Vreemde formulering: als ze mogelijk zijn, dan zijn ze er. Het respecteren van “niet gewenst” is juist en hopelijk wordt geen zogenaamd mogelijke hulpvorm opgedrongen. 

  1. De arts van de oudere heeft de levenseindebegeleider ingelicht over de medische situatie van de oudere en deze informatie wordt betrokken bij de gesprekken en de afweging.

Wat betekent “afweging”? Maakt de levenseindebegeleider een afweging en beslist die over het al dan niet toekennen van het euthanasieverzoek? Het gaat om zelfbeschikking en daarbij mag geen sprake zijn van een betuttelende afweging door anderen.
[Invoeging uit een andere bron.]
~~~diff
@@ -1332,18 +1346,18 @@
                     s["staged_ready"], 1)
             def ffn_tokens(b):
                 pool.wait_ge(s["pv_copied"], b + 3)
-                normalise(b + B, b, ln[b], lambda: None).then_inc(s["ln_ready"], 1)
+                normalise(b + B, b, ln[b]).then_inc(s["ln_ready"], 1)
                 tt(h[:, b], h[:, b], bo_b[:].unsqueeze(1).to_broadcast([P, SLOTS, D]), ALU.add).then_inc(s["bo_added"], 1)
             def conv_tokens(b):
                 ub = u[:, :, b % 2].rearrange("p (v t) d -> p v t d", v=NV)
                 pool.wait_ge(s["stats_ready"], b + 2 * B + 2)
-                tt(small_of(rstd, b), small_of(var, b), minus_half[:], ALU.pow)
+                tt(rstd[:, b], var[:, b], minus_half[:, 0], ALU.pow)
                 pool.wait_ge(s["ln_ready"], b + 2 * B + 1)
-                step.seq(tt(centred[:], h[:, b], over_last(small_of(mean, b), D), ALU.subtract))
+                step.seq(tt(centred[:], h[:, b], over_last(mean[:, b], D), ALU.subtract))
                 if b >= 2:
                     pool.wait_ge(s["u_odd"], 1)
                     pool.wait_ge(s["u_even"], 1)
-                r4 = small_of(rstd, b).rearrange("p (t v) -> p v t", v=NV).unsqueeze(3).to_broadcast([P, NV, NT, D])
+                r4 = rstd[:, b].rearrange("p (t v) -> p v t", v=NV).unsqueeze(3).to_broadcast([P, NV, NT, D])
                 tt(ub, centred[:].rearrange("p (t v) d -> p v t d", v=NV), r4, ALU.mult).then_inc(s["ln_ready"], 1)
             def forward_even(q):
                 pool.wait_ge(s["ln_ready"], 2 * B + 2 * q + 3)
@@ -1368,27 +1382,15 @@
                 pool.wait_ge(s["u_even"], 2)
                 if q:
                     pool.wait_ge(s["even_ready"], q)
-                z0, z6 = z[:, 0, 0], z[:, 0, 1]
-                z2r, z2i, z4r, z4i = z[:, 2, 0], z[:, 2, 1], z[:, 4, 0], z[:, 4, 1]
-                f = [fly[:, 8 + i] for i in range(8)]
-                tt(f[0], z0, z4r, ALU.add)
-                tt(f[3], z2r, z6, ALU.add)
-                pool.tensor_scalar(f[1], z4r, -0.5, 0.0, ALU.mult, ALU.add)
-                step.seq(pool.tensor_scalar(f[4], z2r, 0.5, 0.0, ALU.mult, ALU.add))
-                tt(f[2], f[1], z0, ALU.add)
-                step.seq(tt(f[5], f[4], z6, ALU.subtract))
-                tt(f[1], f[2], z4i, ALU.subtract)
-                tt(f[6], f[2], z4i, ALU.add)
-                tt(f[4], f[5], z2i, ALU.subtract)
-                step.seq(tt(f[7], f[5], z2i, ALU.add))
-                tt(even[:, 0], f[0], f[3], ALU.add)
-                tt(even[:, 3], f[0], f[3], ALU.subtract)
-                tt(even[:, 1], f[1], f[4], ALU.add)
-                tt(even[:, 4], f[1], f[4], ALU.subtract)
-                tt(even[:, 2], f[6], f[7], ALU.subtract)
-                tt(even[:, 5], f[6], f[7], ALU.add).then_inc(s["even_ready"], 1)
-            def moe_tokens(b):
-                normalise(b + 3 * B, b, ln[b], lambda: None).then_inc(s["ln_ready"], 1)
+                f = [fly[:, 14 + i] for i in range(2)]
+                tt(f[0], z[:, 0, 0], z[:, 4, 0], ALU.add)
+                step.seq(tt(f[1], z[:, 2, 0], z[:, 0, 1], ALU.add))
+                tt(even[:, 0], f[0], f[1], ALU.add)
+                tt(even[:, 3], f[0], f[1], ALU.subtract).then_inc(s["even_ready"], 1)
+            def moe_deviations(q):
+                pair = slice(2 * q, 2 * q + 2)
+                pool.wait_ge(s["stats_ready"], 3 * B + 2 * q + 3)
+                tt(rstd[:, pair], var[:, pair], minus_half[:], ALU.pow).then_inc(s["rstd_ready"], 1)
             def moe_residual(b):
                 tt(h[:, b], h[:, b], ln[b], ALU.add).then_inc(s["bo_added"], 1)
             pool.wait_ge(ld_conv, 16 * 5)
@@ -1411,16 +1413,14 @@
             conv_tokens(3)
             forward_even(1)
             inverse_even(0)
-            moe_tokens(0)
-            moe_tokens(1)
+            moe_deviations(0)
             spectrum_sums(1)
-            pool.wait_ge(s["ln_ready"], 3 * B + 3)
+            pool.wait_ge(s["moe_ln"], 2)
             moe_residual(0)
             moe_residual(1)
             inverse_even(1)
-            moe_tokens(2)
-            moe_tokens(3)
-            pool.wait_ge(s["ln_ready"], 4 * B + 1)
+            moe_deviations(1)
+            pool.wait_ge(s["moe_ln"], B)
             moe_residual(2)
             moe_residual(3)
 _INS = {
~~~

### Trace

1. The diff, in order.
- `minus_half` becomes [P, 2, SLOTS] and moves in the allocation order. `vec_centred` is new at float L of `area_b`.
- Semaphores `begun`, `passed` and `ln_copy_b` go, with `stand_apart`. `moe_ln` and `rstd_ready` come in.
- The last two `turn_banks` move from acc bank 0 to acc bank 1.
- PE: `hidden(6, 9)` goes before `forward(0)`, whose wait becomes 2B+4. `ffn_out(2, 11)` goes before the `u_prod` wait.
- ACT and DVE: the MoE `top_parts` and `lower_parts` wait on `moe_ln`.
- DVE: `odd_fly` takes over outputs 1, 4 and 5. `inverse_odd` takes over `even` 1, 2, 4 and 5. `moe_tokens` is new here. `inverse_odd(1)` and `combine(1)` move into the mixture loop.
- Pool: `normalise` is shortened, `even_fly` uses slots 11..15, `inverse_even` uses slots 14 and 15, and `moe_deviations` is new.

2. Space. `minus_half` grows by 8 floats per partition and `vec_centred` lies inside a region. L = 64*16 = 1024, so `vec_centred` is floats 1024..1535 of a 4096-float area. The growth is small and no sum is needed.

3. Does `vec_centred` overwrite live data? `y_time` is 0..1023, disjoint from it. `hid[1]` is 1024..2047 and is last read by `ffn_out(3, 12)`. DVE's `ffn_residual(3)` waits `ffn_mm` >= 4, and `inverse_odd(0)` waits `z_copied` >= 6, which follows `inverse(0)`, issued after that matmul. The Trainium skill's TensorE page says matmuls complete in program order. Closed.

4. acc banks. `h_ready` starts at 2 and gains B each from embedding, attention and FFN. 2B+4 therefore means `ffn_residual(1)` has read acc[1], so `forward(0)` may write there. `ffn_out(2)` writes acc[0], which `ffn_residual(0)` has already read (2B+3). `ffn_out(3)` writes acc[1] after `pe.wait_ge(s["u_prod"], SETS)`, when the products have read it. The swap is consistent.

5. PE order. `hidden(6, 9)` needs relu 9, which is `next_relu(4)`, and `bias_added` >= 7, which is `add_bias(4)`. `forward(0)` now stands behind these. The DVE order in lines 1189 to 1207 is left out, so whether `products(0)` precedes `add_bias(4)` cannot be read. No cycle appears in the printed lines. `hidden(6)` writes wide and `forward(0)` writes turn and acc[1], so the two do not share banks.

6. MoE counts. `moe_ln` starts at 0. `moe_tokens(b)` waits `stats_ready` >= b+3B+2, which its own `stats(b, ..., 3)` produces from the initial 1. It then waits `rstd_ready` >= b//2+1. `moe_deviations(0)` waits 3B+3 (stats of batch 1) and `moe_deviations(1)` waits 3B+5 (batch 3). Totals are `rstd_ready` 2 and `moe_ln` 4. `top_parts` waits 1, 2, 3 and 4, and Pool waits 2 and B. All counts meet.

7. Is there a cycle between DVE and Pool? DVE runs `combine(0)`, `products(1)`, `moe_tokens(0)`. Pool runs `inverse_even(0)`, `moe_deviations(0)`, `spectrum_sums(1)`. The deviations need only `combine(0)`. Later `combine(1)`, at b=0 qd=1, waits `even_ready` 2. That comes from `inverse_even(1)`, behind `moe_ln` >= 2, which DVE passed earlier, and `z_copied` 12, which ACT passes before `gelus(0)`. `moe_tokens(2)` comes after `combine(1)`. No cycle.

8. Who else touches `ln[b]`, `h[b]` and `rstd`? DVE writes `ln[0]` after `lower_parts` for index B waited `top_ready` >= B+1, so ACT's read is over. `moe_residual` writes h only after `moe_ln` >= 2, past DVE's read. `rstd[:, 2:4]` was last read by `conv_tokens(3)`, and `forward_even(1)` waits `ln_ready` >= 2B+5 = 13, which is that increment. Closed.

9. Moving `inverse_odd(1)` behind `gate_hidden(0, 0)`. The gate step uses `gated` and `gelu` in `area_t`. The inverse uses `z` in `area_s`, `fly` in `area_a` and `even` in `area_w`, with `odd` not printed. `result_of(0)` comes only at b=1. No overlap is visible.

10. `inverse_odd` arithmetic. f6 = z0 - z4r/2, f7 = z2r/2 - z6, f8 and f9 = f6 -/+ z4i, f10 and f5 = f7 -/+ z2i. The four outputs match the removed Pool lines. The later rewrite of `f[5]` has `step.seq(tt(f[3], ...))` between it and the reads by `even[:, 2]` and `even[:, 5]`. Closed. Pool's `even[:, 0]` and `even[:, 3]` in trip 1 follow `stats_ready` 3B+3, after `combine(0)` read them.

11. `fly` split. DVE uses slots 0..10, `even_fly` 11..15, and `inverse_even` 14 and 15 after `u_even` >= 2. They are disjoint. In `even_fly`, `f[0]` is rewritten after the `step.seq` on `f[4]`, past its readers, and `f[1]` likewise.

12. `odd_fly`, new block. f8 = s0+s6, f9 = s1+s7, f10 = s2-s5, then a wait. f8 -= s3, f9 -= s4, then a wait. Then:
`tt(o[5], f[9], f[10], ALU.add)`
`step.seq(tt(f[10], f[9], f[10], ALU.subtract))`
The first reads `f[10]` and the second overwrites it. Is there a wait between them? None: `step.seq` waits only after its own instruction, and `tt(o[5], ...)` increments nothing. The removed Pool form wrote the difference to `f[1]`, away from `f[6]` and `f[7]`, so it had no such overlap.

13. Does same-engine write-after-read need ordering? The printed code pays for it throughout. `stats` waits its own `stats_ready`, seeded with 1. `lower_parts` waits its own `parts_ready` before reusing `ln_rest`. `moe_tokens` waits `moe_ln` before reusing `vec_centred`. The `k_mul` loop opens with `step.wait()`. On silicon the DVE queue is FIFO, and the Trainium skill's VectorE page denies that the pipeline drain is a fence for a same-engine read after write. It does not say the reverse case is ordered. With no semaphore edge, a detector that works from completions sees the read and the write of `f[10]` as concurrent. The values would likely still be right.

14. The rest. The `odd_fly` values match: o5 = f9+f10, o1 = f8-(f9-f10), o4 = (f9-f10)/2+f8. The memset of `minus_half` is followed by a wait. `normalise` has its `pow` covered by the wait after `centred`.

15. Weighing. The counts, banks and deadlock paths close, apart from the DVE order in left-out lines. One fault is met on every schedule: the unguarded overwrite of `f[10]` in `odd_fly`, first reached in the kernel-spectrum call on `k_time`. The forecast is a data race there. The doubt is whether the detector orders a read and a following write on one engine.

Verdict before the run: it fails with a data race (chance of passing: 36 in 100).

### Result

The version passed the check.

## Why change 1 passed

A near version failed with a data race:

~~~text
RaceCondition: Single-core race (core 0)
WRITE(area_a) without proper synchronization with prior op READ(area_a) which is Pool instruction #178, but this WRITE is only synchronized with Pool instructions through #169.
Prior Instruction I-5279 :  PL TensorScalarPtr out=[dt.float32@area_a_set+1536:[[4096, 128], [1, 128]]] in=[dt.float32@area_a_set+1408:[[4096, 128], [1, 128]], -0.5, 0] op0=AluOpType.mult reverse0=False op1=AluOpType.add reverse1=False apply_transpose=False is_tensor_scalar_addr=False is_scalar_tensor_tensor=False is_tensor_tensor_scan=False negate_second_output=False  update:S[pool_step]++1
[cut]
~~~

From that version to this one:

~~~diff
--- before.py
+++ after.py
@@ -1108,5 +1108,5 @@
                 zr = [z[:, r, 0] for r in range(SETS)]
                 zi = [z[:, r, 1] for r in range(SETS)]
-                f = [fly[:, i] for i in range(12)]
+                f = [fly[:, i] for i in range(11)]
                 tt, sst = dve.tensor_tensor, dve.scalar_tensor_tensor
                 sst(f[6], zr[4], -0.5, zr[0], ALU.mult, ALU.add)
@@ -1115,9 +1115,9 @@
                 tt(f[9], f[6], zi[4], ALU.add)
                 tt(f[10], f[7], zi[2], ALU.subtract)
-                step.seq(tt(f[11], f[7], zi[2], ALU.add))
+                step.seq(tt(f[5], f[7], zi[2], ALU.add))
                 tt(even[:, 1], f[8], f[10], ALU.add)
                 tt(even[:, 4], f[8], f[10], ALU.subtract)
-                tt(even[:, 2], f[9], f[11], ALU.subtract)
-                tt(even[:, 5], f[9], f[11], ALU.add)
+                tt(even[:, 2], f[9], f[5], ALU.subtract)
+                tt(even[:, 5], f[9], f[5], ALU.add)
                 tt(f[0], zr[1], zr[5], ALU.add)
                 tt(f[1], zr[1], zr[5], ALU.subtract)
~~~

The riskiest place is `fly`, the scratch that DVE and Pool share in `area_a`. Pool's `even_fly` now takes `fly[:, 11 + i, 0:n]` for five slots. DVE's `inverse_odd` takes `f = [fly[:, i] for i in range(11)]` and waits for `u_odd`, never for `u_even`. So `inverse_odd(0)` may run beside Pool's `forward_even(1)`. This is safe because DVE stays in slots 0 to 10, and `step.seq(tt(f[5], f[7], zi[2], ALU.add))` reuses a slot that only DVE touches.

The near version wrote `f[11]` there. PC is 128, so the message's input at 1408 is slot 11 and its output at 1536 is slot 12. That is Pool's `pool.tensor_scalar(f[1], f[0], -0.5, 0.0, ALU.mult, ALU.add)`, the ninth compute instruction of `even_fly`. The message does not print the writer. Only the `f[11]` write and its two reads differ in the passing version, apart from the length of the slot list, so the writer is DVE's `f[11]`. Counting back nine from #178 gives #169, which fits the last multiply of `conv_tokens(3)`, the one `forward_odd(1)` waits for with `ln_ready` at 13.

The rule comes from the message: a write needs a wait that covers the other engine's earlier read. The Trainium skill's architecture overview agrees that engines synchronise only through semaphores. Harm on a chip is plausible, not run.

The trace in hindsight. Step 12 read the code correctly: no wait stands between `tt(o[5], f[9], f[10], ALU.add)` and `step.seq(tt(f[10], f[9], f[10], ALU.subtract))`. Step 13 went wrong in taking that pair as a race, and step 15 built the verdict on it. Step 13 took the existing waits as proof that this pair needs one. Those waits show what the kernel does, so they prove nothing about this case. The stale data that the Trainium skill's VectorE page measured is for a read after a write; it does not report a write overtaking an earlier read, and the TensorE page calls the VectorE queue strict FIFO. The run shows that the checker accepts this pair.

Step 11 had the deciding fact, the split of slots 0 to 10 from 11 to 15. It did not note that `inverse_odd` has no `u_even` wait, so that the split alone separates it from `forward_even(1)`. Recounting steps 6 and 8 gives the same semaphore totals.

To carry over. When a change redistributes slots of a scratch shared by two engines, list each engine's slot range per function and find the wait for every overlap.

In de toelichting staat: Aan het einde van dit proces, nadat de oudere en de levenseindebegeleider tot een gezamenlijk besluit zijn gekomen rond de stervenswens en is voldaan aan alle zorgvuldigheidseisen… etc.”. Gezamenlijk? Wie besluit uiteindelijk? Stel de levenseindebegeleider besluit geen euthanasie en de oudere die niet voor niets euthanasie vraagt, wil dat wel? Dan gaat de euthanasie niet door en is er geen zelfbeschikking.

  1. De levenseindebegeleider moet uitleggen hoe hulp bij zelfdoding volgens deze wet werkt.
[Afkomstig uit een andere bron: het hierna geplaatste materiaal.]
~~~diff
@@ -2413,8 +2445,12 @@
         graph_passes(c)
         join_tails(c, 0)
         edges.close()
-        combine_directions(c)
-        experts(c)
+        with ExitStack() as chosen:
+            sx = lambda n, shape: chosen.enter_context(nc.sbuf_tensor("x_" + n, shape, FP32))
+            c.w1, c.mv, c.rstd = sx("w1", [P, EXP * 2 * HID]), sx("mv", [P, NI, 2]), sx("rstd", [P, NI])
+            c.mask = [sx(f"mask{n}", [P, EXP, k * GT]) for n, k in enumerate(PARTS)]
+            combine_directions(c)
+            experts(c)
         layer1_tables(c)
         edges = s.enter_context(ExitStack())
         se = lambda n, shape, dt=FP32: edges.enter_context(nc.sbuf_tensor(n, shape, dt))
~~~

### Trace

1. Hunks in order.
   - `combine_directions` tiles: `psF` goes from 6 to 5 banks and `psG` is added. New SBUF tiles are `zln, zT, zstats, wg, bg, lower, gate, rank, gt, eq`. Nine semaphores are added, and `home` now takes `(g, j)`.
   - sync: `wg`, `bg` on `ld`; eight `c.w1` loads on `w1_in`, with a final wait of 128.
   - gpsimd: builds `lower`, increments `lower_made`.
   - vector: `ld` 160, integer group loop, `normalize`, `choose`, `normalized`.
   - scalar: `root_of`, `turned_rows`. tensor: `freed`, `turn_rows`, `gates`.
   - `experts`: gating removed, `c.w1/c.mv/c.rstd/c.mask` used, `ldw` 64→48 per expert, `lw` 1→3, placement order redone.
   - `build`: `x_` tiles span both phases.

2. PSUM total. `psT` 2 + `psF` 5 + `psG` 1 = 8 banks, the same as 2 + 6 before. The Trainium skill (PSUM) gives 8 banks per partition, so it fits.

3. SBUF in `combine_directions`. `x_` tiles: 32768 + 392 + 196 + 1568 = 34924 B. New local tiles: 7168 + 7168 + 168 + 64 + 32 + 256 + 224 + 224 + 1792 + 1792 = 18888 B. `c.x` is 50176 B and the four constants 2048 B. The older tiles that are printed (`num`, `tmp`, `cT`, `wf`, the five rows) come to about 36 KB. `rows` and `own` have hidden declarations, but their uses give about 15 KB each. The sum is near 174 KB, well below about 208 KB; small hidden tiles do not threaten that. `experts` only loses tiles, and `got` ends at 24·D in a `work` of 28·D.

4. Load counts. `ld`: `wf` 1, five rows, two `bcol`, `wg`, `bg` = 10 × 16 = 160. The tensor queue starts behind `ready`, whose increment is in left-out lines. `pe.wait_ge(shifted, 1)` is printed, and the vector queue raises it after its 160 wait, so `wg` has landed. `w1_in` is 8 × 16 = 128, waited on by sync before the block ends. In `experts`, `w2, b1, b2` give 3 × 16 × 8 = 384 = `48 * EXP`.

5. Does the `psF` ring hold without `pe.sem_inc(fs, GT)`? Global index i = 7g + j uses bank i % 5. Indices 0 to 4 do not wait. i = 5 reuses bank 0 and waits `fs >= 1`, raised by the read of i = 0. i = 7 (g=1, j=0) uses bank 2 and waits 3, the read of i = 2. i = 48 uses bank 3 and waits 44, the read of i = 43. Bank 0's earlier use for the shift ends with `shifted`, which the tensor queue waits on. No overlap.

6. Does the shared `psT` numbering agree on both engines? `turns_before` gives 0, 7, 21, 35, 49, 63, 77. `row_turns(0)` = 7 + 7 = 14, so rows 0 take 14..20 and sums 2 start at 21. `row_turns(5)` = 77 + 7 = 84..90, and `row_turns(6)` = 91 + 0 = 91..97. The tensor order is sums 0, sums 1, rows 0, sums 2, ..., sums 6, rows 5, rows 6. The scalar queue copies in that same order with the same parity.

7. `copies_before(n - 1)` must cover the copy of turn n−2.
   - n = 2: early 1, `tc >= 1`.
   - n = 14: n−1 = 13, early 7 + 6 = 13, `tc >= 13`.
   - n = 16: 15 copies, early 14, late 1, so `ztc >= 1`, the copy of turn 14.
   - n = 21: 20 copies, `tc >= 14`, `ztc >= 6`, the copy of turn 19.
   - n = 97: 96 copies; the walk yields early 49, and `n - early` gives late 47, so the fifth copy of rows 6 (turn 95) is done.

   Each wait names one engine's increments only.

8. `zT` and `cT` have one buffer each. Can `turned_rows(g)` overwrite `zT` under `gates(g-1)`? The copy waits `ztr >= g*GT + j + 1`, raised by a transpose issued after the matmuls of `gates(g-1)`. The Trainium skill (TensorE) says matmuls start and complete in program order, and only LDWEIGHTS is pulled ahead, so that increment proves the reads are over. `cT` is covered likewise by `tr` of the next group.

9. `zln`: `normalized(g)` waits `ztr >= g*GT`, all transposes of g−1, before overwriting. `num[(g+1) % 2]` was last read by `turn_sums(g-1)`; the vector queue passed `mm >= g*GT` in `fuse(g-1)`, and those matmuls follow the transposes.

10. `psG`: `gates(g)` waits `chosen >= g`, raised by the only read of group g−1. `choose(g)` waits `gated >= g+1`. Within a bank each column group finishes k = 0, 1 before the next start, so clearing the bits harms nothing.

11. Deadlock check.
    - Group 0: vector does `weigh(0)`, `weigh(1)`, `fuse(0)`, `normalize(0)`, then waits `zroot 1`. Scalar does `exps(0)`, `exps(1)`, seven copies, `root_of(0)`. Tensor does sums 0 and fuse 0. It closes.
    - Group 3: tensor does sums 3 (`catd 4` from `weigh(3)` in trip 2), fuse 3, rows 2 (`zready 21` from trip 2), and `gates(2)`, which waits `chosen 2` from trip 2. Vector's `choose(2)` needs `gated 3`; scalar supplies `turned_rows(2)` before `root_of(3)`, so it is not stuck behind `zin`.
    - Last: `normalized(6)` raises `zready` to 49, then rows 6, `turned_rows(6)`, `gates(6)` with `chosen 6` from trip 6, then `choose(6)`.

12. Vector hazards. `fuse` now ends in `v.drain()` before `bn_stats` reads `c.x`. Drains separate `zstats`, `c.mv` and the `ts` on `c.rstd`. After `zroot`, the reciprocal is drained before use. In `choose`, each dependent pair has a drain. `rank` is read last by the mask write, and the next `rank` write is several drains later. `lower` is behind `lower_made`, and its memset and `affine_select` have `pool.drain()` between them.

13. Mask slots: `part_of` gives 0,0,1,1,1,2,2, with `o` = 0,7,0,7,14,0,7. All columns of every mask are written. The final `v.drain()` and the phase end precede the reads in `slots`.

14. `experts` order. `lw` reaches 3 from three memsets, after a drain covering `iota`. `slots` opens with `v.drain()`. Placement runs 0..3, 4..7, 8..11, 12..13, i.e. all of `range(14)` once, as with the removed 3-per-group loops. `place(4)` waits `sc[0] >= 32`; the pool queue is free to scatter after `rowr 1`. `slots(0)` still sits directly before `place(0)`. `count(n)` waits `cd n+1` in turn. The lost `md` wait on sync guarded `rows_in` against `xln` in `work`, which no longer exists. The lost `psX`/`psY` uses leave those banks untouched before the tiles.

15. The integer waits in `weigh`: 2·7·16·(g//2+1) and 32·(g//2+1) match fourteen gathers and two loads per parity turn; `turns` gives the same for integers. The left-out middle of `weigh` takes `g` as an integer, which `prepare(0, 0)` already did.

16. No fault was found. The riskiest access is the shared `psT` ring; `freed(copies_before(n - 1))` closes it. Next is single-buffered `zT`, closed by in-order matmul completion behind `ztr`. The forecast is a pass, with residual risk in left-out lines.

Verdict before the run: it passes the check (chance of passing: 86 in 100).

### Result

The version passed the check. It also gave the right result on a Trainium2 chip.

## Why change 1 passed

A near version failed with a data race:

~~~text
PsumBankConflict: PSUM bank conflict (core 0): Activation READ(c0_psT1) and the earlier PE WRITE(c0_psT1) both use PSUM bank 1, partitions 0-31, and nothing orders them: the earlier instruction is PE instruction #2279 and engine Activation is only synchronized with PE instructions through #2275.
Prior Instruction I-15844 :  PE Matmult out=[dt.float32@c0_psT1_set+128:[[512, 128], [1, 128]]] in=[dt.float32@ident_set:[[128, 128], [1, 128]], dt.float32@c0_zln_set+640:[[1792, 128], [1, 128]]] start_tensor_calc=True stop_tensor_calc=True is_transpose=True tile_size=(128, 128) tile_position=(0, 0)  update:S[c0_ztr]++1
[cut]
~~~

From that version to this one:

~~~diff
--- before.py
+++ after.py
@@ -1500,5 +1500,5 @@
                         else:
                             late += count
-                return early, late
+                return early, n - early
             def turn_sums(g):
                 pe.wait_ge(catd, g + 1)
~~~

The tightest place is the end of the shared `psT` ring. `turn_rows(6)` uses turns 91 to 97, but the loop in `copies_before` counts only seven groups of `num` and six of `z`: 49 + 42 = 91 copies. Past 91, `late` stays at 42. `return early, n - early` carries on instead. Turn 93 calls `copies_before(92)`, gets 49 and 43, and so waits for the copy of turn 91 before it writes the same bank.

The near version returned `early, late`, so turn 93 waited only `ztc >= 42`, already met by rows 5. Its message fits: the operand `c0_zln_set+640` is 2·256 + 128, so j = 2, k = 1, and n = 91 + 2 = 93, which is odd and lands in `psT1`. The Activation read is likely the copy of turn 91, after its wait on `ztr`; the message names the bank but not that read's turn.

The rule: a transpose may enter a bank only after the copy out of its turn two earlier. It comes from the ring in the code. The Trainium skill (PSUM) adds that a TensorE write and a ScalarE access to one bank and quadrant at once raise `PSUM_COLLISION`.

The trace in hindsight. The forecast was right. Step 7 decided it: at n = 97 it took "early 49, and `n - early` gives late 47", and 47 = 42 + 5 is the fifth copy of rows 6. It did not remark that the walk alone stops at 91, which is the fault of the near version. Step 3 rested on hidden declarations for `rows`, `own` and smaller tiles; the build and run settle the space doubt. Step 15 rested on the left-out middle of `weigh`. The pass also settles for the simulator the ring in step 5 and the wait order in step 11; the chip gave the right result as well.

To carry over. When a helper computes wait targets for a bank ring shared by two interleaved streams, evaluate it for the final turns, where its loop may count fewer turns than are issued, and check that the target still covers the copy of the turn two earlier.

Niet alleen de wet moet worden toegelicht, maar ook het toedieningsproces en het stervensproces. 

  1. De oudere is 75 jaar of ouder.

Het is logischer uit te gaan van de volwassen leeftijd van 18 jaar. Immers: dan mag je stemmen, auto rijden, alcohol drinken, een huis kopen, een gezin stichten, etc. en dus ook beschikken over je sterven.

  1. De oudere is Nederlander (of woont hier al minimaal 2 jaar legaal).

Is dit een eis om euthanasietoerisme te voorkomen (zoals nu naar Zwitserland)? Waarom vallen illegalen buiten de boot?

          10. De oudere spreekt ook met een onafhankelijke levenseindebegeleider die ook kijkt of iemand voldoet aan de zorgvuldigheidseisen. Deze onafhankelijke levenseindebegeleider adviseert de eerdere levenseindebegeleider hierover.

De rol van de tweede levenseindebegeleider is onduidelijk. Wat valt er voor de tweede levenseindebegeleider te controleren, nadat de onafhankelijke en professionele eerste levenseindebegeleider de objectieve eisen 2 t/m 9 heeft vastgesteld? Hoe lang duurt dat controletraject?

Graag bedanken wij Prof. Dr. Y. Poortinga voor het bestuderen van de WVL en voor zijn commentaar.